Third, trimodal therapy was associated with increased costs after considering survival and intensity effects. Health care costs and utilization analyses have the inherent limitation of censoring bias, with an inability to observe all patients until the end treatment or death.15 Propensity-score matching and IPTW attempt to match patients according to known confounders; however, these methods cannot by themselves distinguish between the association of covariates with survival and the intensity of use that jointly determine costs.15 Using robust statistical methods and considering survival and intensity effects, we observed an increased mean first-year cost of $136 935 (95% CI, $122 131-$152 115) per patient treated with trimodal therapy than radical cystectomy.
Limitations
Our findings must be considered within the context of the study design. First, patients enrolled in this study were age 66 to 85 years old. While most patients with bladder cancer receive their diagnosis in their 60s or later, our findings may not be generalizable to younger patients. Second, we did not capture clinician and hospital-level data and cannot comment on observed differences according to these predictors.
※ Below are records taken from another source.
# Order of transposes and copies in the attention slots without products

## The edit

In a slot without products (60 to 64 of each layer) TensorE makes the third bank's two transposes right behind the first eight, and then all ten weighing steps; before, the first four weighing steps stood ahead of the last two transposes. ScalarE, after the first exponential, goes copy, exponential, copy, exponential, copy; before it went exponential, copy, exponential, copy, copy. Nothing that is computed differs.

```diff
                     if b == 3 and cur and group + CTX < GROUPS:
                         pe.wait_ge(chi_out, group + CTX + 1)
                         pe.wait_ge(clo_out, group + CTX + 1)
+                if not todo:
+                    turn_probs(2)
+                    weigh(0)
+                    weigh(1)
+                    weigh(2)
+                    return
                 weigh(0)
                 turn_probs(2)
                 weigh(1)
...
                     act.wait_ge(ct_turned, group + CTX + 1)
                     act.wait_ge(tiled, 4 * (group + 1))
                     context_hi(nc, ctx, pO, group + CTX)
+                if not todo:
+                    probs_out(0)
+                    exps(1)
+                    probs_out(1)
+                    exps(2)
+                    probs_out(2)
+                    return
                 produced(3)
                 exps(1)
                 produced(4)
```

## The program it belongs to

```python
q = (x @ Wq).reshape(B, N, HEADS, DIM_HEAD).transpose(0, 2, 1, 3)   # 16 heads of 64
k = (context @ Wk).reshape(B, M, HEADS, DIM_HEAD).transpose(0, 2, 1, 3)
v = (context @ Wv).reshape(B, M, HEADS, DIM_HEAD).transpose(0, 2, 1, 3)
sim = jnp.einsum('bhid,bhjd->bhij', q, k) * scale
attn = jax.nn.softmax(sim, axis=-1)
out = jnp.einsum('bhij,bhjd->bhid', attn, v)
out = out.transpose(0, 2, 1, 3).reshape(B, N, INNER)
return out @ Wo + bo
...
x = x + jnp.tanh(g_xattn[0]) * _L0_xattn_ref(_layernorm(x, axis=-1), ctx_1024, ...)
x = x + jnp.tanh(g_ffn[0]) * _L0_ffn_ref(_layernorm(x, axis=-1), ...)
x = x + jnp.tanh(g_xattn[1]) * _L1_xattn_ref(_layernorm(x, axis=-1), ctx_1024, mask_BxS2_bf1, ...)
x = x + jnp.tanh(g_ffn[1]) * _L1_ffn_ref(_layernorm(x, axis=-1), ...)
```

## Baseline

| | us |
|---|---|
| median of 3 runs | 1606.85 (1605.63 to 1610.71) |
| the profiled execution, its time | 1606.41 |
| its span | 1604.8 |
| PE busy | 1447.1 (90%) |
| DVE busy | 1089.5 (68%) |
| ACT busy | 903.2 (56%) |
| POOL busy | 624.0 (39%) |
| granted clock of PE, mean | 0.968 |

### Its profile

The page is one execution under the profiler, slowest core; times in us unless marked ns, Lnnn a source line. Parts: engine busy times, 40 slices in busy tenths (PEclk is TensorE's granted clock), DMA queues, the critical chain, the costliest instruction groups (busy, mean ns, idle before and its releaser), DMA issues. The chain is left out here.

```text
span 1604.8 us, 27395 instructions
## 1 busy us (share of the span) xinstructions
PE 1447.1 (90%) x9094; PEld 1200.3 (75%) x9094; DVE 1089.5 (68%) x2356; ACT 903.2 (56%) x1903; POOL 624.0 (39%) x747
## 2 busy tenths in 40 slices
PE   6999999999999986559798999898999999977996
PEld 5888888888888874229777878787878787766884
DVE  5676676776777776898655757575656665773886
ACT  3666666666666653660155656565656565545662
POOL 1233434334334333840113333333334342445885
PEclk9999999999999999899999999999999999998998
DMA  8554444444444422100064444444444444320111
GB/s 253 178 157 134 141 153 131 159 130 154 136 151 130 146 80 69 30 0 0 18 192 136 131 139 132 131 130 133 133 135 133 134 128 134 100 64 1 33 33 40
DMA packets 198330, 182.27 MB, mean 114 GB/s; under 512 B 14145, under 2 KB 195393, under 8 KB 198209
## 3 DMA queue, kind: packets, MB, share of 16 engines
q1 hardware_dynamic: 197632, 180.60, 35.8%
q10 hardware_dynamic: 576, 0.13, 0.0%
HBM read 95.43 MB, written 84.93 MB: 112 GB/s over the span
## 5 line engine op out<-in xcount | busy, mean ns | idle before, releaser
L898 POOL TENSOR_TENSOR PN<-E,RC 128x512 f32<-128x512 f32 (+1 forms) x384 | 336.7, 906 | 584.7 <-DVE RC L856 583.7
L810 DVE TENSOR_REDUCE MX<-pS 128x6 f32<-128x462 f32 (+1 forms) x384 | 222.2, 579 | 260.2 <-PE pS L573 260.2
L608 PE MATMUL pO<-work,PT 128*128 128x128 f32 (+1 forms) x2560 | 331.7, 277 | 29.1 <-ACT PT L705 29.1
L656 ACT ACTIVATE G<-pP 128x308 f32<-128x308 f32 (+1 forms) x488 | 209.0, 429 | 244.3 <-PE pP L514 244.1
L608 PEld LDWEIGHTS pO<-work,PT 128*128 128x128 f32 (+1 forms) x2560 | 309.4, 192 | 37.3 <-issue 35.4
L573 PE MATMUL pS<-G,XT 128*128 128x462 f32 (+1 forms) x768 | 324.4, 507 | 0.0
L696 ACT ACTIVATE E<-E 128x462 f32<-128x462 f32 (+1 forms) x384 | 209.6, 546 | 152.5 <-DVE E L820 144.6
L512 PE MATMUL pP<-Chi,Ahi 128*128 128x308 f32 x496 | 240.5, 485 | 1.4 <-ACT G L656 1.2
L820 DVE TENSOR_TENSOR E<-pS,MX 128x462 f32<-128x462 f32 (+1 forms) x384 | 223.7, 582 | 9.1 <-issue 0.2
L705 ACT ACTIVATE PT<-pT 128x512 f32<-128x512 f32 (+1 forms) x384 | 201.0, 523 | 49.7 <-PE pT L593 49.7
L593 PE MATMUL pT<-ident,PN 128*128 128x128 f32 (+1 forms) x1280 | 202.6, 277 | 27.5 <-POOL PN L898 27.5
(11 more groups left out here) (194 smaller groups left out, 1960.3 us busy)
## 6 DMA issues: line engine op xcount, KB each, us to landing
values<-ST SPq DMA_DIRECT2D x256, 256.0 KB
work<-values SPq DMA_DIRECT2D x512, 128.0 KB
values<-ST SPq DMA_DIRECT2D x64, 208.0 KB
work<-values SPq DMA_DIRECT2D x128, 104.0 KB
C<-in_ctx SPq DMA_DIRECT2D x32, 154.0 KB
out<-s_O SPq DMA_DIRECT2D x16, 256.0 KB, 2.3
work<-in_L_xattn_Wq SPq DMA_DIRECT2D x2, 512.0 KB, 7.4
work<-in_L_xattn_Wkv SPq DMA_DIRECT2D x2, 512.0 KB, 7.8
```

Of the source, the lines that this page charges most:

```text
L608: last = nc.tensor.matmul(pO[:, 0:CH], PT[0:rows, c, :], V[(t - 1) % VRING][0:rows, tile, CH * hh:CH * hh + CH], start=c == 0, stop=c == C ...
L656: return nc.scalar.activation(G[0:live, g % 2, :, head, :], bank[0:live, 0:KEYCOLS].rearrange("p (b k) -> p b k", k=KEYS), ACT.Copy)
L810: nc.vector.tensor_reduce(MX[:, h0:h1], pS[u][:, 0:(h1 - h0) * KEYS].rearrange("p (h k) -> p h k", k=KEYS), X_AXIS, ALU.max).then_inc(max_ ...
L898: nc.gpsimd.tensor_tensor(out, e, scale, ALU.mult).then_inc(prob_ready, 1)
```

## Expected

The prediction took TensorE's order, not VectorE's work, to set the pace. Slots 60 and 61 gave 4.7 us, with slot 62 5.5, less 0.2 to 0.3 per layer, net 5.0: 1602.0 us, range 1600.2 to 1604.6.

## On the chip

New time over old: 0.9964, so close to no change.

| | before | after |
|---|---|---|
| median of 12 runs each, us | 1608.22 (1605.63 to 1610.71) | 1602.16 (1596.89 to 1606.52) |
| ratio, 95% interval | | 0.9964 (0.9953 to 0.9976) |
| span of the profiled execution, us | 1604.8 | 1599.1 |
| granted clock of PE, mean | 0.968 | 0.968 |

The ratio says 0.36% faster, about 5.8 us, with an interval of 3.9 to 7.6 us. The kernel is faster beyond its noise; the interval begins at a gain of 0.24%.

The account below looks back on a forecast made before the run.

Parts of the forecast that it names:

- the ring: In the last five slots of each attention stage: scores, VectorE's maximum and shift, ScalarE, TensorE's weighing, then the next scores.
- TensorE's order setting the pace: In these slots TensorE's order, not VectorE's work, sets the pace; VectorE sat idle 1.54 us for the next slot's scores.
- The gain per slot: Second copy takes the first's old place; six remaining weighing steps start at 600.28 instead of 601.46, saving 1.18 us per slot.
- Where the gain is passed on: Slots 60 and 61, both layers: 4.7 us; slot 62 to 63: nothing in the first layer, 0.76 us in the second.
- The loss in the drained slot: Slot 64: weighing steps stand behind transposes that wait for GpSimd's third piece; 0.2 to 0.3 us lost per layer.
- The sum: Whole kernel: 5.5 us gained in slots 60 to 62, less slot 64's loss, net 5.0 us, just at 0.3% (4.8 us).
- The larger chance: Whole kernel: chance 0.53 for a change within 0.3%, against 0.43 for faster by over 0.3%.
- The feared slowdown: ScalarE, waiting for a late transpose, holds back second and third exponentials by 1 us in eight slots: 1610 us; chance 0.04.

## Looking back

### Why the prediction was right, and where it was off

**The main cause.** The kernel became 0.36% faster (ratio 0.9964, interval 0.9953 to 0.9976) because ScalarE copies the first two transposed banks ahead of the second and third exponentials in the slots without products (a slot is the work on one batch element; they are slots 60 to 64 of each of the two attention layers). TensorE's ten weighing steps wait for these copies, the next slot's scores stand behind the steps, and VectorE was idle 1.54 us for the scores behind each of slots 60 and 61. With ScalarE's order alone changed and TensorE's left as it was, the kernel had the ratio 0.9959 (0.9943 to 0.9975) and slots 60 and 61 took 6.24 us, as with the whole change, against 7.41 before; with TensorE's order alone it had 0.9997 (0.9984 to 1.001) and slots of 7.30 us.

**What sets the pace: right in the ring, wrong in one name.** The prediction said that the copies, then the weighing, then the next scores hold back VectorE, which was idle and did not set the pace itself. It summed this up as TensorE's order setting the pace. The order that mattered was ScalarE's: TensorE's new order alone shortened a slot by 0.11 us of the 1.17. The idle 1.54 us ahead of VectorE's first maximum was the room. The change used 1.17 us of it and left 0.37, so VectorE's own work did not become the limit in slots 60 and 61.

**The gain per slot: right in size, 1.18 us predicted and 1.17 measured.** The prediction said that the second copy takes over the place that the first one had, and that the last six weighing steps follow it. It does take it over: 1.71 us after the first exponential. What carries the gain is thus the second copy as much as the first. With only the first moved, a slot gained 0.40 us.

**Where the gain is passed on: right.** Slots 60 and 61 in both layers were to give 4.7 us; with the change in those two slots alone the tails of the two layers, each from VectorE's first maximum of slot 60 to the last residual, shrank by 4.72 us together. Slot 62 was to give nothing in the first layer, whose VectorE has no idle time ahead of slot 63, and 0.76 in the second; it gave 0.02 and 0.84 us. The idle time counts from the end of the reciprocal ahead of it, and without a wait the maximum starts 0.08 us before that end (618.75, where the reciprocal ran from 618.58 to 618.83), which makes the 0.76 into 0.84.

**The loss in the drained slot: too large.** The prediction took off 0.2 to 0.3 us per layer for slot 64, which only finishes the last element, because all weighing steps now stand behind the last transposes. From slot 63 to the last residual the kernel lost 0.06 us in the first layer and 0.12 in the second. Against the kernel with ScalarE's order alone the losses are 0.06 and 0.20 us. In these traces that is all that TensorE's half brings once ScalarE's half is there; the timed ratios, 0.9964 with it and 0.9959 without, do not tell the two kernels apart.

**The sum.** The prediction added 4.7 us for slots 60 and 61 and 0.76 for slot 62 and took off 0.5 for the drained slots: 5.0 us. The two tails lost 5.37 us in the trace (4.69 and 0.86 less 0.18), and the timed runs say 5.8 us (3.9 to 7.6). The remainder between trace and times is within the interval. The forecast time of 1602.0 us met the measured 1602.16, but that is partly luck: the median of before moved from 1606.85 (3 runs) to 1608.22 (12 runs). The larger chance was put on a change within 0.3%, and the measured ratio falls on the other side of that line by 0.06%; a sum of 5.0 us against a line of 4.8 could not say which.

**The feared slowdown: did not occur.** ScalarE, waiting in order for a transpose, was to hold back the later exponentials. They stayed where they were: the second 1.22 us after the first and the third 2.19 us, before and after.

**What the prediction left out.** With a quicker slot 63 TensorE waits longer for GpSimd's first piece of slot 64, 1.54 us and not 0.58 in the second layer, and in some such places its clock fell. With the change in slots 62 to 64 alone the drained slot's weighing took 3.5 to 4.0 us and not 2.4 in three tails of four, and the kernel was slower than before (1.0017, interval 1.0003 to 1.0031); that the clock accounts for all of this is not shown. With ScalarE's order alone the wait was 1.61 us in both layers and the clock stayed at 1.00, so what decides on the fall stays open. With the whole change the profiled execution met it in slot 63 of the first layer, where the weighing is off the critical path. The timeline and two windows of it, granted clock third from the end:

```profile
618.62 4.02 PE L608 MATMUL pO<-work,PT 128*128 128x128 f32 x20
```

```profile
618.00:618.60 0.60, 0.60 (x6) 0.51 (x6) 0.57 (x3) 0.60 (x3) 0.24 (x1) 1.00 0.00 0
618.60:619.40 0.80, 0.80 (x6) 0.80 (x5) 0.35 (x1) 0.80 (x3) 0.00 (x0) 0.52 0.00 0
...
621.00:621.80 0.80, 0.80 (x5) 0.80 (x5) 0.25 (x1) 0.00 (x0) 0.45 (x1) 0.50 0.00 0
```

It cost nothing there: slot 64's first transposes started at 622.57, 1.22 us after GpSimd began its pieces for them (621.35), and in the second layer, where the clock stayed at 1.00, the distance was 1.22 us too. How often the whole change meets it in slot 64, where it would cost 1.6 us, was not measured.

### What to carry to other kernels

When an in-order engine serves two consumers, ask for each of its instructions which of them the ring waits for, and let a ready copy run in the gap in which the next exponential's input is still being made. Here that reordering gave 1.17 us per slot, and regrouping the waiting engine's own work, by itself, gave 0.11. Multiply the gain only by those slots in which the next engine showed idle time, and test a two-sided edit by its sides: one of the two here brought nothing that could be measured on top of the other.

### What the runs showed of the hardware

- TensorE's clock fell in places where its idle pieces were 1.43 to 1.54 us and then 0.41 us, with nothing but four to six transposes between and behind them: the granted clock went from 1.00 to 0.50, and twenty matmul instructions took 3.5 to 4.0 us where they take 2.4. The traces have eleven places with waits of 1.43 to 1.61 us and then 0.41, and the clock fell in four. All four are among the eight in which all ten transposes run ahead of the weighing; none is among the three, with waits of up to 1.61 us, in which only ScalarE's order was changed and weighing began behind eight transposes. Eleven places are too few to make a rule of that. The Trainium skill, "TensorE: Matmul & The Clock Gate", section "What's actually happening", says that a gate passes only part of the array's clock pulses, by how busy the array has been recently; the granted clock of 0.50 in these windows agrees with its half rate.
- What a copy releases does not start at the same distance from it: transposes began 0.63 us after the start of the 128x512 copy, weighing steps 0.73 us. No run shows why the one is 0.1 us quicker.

We used previously accepted methods to capture total Medicare costs and cannot determine costs directly associated with bladder cancer using administrative claims data.11 Third, while we attempted to control for the inherent selection bias and other confounders in this retrospective study using an IPTW-weighted model, we acknowledge the limitations in using such a study design, such as unmeasured confounding. Fourth, we used IPTW while considering informative censoring of the cost outcome as well as the incremental effects of survival and intensity of treatment. Despite using these methods with descriptive information of attributed cost categories, this article compares costs and is not a cost-effectiveness study, which would incorporate quality-of-life years gained. Moreover, with increased adoption of robotic surgery, our findings may underestimate costs of surgery in the modern era. Finally, we added costs up to 365 days from diagnosis date and further long-term “global cost of care” assessments are needed.38
Conclusions
In a population-based cohort, trimodal therapy was associated with increased costs and decreased survival compared with radical cystectomy. Differences in costs were largely attributed to medication and radiology expenses that were associated with trimodal therapy; when considering the effects of survival and intensity of use, there was a mean excess spending of $136 935 per patient per year for trimodal therapy compared with radical cystectomy. Extrapolating this mean cost difference to the total US population resulted in an excess spending of $468 million for trimodal therapy compared with radical cystectomy for patients who received a diagnosis in 2017. Patients who underwent radical cystectomy who received neoadjuvant chemotherapy had increased costs compared with trimodal therapy. In addition to cost containment for cancer care, and in particular anticancer medications, these findings suggest the need for improved survival and quality-of-life years gained to justify using trimodal therapy to manage bladder cancer.